Clinical Characteristics of Acute Intermittent Porhyria
Patients most commonly complain about abdominal pain and psychiatric symptoms such as hysteria and they also develop peripheral neuropathies (predominantly motor neuropathies).
Between two attacks patients do not suffer from any symptom at all. There are no skin manifestations of the disease. Neurovisceral symptoms include autonomic neuropathies such as constipation, colicky abdominal pain, vomiting, hypertension etc. , peripheral neuropathy, seizures, delirium, depression and coma. The abdominal pain lasts for several days. Apart from abdominal pain patients suffering from acute intermittent porphyria may additionally complain about diffuse pain particularly in the upper body.
Physical Manifestations of Acute Intermittent Porphyria
The doctor observes patient's vital signs. 30-80% of all patients develop tachycardia. Some of them develop fever. Elevated blood pressure is reported in half of all patients suffering from the disease and it may linger and even stay between the attacks.

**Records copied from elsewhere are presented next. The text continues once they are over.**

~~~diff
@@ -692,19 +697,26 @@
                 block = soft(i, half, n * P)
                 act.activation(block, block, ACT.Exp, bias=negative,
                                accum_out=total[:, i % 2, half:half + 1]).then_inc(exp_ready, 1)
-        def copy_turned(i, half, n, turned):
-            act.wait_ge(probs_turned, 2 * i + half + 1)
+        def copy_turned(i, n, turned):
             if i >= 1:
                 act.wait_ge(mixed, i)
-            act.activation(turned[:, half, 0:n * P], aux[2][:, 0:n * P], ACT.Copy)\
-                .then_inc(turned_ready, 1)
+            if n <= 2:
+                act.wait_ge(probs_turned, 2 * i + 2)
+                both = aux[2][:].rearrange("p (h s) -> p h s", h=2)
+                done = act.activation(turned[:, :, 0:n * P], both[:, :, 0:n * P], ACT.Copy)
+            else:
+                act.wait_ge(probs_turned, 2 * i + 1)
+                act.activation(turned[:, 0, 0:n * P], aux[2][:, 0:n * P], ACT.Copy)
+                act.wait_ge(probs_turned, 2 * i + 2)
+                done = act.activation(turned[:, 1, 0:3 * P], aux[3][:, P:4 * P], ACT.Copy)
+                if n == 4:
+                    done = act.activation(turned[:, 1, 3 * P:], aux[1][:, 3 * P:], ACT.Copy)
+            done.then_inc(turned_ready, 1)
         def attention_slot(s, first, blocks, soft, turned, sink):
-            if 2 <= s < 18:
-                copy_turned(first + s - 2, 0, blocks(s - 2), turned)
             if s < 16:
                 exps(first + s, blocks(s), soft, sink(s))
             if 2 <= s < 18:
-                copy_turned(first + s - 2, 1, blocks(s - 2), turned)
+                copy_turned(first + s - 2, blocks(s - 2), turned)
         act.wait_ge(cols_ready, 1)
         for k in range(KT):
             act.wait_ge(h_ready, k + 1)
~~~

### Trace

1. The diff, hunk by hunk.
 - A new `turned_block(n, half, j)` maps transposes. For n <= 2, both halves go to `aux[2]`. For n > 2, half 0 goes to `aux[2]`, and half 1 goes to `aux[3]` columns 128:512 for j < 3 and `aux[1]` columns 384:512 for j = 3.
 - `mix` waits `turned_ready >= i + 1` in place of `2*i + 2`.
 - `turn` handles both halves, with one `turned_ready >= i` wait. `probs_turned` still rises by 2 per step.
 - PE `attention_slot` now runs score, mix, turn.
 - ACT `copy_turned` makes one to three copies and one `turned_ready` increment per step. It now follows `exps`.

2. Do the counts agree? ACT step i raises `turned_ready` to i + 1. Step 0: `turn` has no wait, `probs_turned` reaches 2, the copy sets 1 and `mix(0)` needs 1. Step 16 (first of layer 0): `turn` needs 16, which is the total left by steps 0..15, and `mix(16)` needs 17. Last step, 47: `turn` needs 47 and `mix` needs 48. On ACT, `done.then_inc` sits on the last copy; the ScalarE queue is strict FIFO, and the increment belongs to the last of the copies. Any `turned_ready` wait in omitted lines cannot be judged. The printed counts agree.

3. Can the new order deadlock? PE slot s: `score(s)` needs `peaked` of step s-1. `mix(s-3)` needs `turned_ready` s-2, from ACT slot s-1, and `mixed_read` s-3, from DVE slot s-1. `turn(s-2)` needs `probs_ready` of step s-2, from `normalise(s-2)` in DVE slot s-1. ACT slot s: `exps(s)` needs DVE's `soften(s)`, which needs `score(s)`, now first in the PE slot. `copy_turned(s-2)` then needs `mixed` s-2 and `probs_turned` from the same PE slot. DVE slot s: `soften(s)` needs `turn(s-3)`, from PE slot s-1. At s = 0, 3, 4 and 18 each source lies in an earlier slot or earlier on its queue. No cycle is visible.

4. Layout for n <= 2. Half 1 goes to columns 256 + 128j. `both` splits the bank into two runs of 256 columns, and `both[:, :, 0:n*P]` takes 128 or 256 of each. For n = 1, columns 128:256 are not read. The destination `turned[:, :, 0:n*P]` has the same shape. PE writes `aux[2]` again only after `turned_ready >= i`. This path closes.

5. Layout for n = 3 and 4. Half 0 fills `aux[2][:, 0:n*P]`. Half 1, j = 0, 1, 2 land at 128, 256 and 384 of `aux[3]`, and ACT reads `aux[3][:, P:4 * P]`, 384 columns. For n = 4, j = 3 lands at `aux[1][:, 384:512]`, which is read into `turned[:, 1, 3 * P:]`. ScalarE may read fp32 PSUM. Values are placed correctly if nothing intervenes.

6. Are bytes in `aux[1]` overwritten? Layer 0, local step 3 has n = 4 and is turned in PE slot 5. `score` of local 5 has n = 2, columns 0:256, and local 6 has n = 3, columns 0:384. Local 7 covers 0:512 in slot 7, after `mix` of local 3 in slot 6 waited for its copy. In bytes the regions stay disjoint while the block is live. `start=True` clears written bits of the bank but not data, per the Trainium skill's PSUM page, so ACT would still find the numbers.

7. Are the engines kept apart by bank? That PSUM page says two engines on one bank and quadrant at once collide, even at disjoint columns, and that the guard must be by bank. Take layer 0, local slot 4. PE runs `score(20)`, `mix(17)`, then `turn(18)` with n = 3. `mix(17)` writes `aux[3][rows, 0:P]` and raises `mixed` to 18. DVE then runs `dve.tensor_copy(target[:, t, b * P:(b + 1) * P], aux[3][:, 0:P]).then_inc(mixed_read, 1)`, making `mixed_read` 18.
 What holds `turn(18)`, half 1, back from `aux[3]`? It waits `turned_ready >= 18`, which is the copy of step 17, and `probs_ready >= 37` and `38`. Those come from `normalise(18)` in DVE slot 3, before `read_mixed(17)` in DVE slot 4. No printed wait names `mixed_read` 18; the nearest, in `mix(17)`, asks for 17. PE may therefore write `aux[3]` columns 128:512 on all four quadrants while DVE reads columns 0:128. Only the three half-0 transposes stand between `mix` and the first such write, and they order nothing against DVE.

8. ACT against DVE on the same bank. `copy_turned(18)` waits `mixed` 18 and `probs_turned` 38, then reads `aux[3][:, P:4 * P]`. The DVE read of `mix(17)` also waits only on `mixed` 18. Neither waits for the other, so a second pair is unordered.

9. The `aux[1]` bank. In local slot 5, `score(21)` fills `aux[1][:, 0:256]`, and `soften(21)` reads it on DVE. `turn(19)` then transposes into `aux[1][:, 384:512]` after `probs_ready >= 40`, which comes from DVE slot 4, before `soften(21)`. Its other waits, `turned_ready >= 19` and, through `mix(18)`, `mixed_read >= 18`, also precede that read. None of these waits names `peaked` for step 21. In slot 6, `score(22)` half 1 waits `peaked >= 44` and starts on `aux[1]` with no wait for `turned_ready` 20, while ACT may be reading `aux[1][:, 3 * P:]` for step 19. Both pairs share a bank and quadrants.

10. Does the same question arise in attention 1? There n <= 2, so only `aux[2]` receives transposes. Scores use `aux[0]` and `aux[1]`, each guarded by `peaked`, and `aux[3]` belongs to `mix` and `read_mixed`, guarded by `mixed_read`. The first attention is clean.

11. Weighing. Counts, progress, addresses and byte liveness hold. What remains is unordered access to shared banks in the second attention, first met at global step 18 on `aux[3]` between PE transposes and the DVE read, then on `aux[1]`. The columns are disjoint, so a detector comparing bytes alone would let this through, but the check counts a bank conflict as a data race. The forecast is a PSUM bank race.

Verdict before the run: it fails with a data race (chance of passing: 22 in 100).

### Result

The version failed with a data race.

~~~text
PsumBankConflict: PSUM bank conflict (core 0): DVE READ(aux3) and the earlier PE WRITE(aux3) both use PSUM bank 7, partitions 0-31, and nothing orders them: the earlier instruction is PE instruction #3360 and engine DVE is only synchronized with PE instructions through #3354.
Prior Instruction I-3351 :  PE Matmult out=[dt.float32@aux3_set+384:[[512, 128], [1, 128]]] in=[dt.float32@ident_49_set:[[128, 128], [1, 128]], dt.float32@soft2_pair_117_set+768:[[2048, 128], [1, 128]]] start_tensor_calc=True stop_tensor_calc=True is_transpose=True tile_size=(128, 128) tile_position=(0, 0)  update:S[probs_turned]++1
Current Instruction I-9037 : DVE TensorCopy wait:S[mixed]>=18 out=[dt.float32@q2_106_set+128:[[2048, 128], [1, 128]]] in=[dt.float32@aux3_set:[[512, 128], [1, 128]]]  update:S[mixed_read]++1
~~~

As for neurological manifestations the condition generally develops in a form of a motor neuropathy and it affects lower limbs more than the rest of the body. Neurological examination may also show areflexia. The condition may affect each and every nerve including cranial nerves. And finally, in some cases the doctor discovers cortical blindness.
Treatment for Acute Intermittent Porphyria
The goal of the treatment is to decrease heme synthesis and reduce the production of all porphyrin precursors. Heme synthesis can be successfully reduced with high doses of glucose (400g/d). This treatment is administered in mild cases of the disease. Patients who deal with severe attacks (particularly those with serious neurological symptoms) are supposed to be treated with hematin. It is highly effective in acute intermittent porphyria. Pain associated with the condition is treated with narcotics and laxatives and stool softeners are supposed to be administered with narcotics in order to regulate normal bowel movement. Seizures are brought under control with Neurotonin. Such patients may additionally benefit from a high-carbohydrate diet during the attack. And in case a patient cannot eat he/she is administered with glucose intravenously. Between the attacks the diet must be rich in glucose.